Richard --
Dumped you code into my self promt, and indeed: no window. But when I said 'mooch display flush,' there she was! An annoying property of the display, this need for occasional flushing. Hope that does it for you.
Thanks for the comment on the ':0.0' socket convention!
--Randy
From urs@otis.Stanford.EDU Wed May 5 15:48:59 1993 Resent-Message-Id: 9305052249.AA07647@otis.Stanford.EDU Date: Wed, 5 May 93 18:41:04 EDT From: richards@turing.scs.carleton.ca (Michael Richardson) To: self-interest@self.stanford.edu Subject: X and Self 2.0.1 Resent-To: real-self-interest@otis.Stanford.EDU Resent-Date: Wed, 5 May 93 15:49:05 PDT Resent-From: Urs Hoelzle urs@otis.Stanford.EDU Content-Length: 1310
I thought I'd take a look at the X routines that are in the 2.0.1 release of Self so I would understand James Noble's stuff (when I get to see it) a bit better.

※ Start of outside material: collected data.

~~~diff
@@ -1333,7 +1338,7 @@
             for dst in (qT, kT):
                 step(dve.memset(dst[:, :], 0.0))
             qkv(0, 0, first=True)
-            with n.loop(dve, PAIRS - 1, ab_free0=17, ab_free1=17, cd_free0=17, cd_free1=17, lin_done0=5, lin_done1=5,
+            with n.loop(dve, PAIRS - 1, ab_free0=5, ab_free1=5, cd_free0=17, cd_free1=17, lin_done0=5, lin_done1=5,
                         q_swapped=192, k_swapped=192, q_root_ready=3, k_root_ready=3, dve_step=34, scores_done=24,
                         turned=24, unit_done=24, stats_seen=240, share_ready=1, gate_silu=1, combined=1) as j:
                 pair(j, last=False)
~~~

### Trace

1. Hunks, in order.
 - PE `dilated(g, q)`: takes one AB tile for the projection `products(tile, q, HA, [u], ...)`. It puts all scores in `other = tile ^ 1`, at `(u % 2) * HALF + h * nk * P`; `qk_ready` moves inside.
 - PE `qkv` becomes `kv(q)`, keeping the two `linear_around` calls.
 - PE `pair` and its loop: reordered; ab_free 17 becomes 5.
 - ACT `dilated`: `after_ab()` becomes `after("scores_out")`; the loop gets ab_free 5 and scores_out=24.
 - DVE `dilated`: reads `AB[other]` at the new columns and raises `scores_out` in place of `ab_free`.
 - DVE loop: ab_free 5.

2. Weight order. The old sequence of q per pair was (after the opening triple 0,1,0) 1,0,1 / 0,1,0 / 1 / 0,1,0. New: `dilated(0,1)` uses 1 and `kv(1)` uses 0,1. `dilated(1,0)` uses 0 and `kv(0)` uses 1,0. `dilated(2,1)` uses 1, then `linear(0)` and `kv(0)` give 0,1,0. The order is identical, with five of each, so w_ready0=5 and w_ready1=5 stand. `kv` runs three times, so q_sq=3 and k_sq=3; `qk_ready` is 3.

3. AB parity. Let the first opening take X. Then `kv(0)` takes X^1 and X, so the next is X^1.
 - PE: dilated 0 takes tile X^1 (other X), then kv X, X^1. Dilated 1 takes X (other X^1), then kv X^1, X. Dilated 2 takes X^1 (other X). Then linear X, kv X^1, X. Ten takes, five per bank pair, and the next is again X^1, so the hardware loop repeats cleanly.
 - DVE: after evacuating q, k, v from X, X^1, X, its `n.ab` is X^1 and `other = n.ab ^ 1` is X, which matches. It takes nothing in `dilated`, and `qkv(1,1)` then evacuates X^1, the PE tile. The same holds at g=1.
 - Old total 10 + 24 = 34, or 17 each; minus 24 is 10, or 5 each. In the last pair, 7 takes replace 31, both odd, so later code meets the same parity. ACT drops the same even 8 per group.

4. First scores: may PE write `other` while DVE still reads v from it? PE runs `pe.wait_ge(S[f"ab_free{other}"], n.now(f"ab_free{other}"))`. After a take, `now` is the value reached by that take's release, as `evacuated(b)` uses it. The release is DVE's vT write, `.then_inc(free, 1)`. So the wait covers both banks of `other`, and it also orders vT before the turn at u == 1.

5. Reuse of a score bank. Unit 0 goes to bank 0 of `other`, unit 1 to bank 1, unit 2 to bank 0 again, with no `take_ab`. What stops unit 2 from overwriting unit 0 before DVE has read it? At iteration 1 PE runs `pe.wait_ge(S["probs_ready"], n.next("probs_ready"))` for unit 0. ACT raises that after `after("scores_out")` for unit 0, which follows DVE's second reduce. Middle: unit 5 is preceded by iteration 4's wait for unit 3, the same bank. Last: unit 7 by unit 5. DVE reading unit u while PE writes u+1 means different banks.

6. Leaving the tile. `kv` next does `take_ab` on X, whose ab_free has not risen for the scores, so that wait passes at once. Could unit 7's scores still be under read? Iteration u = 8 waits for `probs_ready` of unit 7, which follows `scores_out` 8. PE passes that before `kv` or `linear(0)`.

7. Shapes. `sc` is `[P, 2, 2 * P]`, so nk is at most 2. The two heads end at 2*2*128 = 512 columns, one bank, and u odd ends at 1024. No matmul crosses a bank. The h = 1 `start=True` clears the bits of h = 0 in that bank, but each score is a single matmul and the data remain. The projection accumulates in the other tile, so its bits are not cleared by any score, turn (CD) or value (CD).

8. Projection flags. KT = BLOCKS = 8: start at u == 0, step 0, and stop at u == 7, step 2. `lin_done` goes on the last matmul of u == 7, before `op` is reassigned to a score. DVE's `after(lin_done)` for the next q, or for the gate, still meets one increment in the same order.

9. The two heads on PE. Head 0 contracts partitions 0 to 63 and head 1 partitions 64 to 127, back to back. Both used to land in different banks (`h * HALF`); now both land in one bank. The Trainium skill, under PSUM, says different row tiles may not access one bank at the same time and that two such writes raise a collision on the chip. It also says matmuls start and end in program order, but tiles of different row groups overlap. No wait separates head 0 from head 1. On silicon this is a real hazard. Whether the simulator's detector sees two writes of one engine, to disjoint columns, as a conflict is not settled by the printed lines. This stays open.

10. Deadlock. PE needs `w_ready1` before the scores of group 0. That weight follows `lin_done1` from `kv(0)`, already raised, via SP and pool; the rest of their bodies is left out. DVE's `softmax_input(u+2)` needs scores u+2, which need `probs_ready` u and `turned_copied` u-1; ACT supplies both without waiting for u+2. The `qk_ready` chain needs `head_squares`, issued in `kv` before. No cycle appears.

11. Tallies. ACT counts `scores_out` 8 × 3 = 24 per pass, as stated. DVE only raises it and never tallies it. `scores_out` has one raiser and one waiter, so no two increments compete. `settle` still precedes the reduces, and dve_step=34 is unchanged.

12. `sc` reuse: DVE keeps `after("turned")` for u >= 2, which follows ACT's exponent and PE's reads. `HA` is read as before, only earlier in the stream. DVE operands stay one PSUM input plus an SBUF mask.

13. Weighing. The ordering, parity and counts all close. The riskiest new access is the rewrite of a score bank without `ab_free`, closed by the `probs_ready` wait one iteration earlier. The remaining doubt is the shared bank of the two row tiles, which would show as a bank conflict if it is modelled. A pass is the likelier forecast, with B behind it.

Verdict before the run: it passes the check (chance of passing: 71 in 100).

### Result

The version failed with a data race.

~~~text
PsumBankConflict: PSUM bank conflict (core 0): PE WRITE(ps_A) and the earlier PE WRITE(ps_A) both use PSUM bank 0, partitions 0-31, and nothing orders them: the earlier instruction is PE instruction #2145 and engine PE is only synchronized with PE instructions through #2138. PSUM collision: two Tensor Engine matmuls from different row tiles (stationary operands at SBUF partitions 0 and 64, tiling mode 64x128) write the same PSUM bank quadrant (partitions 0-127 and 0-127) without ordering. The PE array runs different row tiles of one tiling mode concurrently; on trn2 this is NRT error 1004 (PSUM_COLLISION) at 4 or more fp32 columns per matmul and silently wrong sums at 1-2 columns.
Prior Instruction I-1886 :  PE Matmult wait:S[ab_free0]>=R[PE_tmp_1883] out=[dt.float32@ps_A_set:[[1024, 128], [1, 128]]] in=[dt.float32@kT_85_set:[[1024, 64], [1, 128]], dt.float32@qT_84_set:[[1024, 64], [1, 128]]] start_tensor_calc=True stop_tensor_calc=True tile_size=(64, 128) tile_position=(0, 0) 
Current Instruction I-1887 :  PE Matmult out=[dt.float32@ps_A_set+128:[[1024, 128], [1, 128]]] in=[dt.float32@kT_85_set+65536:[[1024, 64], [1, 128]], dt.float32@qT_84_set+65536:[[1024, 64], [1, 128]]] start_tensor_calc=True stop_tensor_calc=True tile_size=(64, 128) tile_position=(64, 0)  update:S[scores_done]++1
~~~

I finally sat down at a console and did 'ui start' to see what happens. It definitely works... (Normally it is NCSA Telnet, X under Mach386, or DecWindows for me) It seems that one should be able to write some simple code to at least *open* a window. Alas, it never gets mapped. Can anyone shed any light on this? Is anyone else doing mainstream work on the Self X-interface. Here is the code that I put together by looking at uiX.self:
lobby _AddSlotsIfAbsent: (| mooch = () |) mooch _Define: (| parent* = traits oddball. display. window. displayName <- unix environmentVariable: 'DISPLAY'. start = ( display: xlib display open: displayName. window: xlib window createOnDisplay: display At: 5@26 Size: 500@@500. window name: 'Test #1'. window iconified: false Input: true. window map. inspect: display. inspect: window. ). |)
BTW: with regard to comment of using ':0.0' versus 'hostname:0.0': I would assume that XOpenDisplay considers :0.0 to mean unix:0.0, which usually means to open an AF_UNIX domain socket rather than an AF_INET (tcp) socket. This is usually in /tmp/.X11_unix/X?